Last week, I wrote a benchmark comparing the performance of std::vector and std::list on different workloads. This previous article received a lot of comments and several suggestions to improve it. The present article is an improvement over the previous article.

In this article, I will compare the performance of std::vector, std::list and std::deque on several different workloads and with different data types. In this article, when I talk about a list refers to std::list, a vector refers to std::vector and deque to std::deque.

It is generally said that a list should be used when random insert and remove will be performed (performed in O(1) versus O(n) for a vector or a deque). If we look only at the complexity, the scale of linear search in both data structures should be equivalent, complexity being in O(n). When random insert/replace operations are performed on a vector or a deque, all the subsequent data needs to be moved and so each element will be copied. That is why the size of the data type is an important factor when comparing those two data structures. Because the size of the data type will play an important role on the cost of copying an element.

However, in practice, there is a huge difference: the usage of the memory caches. All the data in a vector is contiguous where the std::list allocates separately memory for each element. How does that change the results in practice ? The deque is a data structure aiming at having the advantages of both data structures without their drawbacks, we will see how it perform in practice. Complexity analysis does not take the memory hierarchy into level. I believe that in practice, memory hierarchy usage is as important as complexity analysis.

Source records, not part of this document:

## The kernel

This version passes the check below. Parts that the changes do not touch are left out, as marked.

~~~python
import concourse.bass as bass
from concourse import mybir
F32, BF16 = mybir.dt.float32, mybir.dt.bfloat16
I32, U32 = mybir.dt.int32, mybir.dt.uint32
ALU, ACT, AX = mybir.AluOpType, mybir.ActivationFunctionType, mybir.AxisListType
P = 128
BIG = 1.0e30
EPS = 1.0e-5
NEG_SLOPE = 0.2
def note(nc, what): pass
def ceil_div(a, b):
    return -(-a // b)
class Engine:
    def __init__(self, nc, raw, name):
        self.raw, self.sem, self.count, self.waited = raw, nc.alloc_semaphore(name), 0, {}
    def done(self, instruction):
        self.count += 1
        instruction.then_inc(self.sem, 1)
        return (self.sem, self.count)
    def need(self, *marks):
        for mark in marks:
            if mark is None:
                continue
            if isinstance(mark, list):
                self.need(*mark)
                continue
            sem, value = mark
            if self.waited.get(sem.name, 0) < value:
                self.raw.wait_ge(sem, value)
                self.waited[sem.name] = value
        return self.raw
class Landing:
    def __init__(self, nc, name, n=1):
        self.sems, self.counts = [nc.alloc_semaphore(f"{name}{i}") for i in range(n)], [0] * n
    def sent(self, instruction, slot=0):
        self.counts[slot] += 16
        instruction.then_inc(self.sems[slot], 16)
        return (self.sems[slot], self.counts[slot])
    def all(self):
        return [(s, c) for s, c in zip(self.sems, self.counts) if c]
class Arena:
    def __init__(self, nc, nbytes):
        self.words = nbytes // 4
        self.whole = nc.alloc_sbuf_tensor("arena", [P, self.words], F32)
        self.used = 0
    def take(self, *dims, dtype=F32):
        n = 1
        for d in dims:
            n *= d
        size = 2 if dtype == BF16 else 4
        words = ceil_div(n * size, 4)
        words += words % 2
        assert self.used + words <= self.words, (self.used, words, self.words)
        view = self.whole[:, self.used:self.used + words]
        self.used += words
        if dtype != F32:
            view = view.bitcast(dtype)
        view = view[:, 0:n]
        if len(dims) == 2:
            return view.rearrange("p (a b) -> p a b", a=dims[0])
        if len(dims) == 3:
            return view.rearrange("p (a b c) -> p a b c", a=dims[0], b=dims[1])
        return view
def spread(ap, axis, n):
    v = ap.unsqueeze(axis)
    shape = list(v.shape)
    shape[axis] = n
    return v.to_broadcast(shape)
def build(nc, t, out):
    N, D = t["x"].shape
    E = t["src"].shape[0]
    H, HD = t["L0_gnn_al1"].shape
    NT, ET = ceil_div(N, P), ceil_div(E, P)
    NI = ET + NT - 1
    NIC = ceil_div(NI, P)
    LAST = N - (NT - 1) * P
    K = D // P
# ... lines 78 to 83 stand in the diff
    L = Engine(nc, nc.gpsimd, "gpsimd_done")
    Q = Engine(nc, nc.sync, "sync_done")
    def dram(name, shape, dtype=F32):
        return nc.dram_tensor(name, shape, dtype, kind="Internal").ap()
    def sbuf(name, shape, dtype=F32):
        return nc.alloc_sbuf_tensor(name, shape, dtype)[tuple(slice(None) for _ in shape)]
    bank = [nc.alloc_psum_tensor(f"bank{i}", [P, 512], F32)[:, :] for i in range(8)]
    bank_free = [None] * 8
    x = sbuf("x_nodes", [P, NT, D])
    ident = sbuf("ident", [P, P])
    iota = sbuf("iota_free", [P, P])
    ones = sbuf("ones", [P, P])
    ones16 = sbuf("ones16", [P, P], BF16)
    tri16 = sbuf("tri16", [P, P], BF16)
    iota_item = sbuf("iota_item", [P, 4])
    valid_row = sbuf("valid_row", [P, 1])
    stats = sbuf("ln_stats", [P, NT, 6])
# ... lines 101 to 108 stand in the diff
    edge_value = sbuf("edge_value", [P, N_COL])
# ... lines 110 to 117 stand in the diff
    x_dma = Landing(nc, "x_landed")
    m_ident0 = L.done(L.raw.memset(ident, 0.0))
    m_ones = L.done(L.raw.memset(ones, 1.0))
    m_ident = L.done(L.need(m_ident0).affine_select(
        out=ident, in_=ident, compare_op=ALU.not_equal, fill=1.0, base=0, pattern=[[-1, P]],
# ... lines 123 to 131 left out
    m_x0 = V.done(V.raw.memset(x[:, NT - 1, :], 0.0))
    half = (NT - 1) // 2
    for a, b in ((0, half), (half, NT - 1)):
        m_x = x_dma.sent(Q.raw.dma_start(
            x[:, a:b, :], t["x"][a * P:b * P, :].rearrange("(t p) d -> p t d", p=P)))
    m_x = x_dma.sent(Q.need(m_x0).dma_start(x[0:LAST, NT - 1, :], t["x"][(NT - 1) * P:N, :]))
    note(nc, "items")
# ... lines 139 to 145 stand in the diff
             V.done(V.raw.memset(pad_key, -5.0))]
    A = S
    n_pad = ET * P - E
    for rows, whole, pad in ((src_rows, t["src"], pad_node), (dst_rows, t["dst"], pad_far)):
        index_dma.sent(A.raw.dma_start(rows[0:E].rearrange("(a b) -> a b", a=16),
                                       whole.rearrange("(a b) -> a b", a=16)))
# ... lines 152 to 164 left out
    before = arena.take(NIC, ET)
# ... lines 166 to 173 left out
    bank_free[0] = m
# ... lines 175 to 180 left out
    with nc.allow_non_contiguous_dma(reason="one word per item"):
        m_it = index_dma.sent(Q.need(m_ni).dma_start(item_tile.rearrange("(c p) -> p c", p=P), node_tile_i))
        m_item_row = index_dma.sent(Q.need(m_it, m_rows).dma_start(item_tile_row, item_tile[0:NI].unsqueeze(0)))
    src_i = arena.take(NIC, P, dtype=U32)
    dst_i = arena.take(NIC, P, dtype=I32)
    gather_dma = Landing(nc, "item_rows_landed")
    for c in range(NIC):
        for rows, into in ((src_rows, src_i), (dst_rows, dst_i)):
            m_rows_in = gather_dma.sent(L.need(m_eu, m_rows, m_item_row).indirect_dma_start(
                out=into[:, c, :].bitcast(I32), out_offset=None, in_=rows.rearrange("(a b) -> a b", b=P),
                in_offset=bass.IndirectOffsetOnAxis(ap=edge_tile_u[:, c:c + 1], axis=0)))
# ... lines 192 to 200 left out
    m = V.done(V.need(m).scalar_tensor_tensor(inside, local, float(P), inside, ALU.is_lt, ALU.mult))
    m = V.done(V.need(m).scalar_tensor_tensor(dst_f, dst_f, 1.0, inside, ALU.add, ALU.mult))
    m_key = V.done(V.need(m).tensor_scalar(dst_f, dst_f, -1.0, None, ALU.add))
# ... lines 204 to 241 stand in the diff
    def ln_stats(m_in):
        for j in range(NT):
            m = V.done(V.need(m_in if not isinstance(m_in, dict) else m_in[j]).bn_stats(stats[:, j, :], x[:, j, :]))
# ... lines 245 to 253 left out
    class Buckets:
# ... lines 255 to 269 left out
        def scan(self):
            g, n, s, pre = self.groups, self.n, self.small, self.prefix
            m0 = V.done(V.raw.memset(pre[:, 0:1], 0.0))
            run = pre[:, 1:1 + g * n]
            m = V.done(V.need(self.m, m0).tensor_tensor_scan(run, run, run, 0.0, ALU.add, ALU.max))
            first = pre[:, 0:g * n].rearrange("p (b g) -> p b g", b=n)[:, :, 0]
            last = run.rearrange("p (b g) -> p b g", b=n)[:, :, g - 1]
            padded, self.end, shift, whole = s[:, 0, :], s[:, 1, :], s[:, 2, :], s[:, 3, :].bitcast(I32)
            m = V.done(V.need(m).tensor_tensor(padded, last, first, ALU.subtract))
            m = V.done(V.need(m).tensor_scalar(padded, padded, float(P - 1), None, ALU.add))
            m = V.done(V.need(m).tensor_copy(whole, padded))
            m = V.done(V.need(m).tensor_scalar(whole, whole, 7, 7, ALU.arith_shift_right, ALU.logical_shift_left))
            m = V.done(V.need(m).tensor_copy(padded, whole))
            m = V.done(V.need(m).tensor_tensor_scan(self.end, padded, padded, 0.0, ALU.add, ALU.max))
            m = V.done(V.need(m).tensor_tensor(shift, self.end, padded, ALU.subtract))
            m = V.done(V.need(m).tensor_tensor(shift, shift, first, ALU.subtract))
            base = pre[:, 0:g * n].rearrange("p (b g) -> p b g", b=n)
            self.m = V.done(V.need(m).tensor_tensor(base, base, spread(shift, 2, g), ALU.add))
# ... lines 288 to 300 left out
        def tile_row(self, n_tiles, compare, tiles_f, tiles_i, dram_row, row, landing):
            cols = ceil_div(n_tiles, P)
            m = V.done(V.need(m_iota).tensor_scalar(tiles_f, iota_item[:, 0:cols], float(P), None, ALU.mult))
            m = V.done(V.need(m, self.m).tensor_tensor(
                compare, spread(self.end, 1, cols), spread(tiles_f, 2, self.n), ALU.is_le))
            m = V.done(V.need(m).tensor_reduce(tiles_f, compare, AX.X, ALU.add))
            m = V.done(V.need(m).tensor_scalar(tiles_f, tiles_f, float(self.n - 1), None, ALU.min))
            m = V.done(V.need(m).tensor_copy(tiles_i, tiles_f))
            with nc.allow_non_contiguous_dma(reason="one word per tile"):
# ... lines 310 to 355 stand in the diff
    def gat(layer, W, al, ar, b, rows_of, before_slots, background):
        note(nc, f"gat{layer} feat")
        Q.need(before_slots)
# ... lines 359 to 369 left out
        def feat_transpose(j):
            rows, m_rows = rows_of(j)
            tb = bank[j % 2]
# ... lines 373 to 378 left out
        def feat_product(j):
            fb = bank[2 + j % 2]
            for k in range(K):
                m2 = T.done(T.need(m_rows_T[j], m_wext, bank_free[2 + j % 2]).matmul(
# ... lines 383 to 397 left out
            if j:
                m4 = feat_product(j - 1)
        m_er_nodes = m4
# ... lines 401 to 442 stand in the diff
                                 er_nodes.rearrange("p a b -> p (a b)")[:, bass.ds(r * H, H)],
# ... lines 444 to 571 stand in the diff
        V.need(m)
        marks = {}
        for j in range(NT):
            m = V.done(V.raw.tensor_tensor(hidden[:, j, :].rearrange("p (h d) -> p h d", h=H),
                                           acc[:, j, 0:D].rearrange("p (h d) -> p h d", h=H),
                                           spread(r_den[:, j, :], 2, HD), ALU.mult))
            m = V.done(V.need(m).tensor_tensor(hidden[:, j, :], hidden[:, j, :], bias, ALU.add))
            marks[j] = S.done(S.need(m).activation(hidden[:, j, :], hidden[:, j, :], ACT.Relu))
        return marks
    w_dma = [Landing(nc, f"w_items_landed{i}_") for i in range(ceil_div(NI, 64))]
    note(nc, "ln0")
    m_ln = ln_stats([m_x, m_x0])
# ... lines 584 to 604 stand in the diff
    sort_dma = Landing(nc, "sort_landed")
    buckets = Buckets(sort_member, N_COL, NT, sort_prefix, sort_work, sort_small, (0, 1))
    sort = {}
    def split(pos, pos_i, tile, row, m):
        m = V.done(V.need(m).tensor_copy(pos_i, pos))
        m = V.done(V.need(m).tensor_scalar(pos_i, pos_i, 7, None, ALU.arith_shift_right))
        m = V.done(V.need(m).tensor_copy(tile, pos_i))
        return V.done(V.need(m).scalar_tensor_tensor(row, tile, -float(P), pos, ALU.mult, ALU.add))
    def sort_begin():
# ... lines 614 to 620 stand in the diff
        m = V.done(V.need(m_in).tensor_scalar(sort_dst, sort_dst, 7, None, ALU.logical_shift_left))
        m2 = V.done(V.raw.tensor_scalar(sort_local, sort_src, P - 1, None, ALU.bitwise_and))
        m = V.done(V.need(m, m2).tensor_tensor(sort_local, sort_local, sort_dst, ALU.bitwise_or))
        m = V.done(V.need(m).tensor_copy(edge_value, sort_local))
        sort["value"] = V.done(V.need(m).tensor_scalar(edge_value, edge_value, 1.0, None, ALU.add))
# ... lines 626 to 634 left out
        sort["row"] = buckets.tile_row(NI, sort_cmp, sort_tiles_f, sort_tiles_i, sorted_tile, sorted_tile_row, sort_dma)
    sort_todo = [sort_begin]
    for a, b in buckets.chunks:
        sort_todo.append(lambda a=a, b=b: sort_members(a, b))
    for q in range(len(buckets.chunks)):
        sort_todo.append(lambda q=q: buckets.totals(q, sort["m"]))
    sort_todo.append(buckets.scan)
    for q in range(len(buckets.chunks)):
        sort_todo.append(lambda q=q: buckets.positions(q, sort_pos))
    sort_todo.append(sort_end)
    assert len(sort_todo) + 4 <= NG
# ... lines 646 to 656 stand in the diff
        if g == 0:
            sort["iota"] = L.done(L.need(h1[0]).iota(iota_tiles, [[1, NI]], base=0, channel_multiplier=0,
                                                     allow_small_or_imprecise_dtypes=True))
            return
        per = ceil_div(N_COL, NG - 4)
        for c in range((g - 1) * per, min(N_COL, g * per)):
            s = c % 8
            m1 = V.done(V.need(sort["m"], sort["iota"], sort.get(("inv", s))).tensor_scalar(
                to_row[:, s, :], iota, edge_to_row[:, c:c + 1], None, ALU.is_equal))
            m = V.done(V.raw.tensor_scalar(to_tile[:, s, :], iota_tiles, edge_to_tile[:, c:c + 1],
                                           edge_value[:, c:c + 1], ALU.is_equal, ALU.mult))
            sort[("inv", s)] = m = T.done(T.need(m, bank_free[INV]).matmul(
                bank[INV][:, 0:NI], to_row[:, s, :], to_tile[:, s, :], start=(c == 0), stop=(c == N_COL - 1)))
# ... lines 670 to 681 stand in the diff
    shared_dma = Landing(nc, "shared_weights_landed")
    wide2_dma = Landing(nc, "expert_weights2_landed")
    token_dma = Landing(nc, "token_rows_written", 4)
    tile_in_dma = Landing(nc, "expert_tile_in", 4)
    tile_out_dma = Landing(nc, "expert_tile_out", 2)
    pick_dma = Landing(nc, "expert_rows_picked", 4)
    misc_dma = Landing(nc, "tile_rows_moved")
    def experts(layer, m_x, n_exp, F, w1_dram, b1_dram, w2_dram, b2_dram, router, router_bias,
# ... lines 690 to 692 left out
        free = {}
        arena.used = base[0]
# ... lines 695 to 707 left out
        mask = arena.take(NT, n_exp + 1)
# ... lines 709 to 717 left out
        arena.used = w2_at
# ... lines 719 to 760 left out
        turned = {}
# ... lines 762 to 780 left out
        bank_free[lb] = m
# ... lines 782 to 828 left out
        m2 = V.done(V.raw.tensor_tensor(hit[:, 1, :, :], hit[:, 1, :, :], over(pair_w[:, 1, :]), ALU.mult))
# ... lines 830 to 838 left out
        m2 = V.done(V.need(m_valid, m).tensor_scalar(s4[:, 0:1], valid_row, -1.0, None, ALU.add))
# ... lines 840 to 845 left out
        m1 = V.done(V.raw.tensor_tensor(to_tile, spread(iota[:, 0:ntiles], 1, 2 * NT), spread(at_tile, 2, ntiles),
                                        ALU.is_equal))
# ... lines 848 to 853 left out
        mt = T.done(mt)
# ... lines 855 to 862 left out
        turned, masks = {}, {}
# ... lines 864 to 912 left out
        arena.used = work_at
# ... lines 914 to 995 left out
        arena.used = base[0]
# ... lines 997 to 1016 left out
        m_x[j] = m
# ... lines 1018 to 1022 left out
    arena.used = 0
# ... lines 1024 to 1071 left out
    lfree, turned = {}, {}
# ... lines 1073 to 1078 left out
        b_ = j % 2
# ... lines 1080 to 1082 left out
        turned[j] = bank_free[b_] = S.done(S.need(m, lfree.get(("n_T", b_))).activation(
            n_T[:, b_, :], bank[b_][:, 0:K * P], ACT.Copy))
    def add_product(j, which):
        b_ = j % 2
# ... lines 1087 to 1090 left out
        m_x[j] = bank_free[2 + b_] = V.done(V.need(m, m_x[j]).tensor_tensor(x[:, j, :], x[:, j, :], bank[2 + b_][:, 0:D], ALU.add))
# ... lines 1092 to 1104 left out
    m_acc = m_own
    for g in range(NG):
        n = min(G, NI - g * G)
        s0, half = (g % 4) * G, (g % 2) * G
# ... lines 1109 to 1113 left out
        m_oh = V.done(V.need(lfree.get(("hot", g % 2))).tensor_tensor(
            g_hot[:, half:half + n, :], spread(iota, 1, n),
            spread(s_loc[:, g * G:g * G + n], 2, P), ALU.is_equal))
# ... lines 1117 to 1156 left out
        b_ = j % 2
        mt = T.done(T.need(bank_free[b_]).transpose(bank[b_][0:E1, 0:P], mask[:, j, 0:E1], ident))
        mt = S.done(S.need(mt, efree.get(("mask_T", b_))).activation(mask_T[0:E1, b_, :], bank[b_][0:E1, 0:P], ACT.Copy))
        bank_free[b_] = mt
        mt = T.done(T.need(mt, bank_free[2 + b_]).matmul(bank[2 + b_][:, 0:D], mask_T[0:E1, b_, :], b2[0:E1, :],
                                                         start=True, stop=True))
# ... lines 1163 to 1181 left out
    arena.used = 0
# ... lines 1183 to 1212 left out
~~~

Keep in mind that all the tests performed are made on vector, list and deque even if other data structures could be better suited to the given workload.

In the graphs and in the text, n is used to refer to the number of elements of the collection.

All the tests performed have been performed on an Intel Core i7 Q 820  @ 1.73GHz. The code has been compiled in 64 bits with GCC 4.7.2 with -02 and -march=native. The code has been compiled with C++11 support (-std=c++11).

For each graph, the vertical axis represent the amount of time necessary to perform the operations, so the lower values are the better. The horizontal axis is always the number of elements of the collection. For some graph, the logarithmic scale could be clearer, a button is available after each graph to change the vertical scale to a logarithmic scale.

The data types are varying in size, they hold an array of longs and the size of the array varies to change the size of the data type. The non-trivial data type is made of two longs and has very stupid assignment operator and copy constructor that just does some maths (totally meaningless but costly). One may argue that is not a common copy constructor neither a common assignment operator and one will be right, however, the important point here is that it is costly operators which is enough for this benchmark.

Fill

The first test that is performed is to fill the data structures by adding elements to the back of the container (using push_back). Two variations of vector are used, vector_pre being a std::vector using vector::reserve at the beginning, resulting in only one allocation of memory.

Lets see the results with a very small data type:

The pre-allocated vector is the fastest by a small margin and the list is 3 times slower than a vector. deque and vector.

If we consider higher data type:

This time vector and deque are performing at about the same speed. The pre-allocated vector is clearly the winner here. The variations in the results of deque and vector are probably coming from my system that doesn't like allocating so much memory back and forth at this speed.

Finally, if we use a non-trivial data type:

All data structures are performing more or less the same, with vector_pre being the fastest.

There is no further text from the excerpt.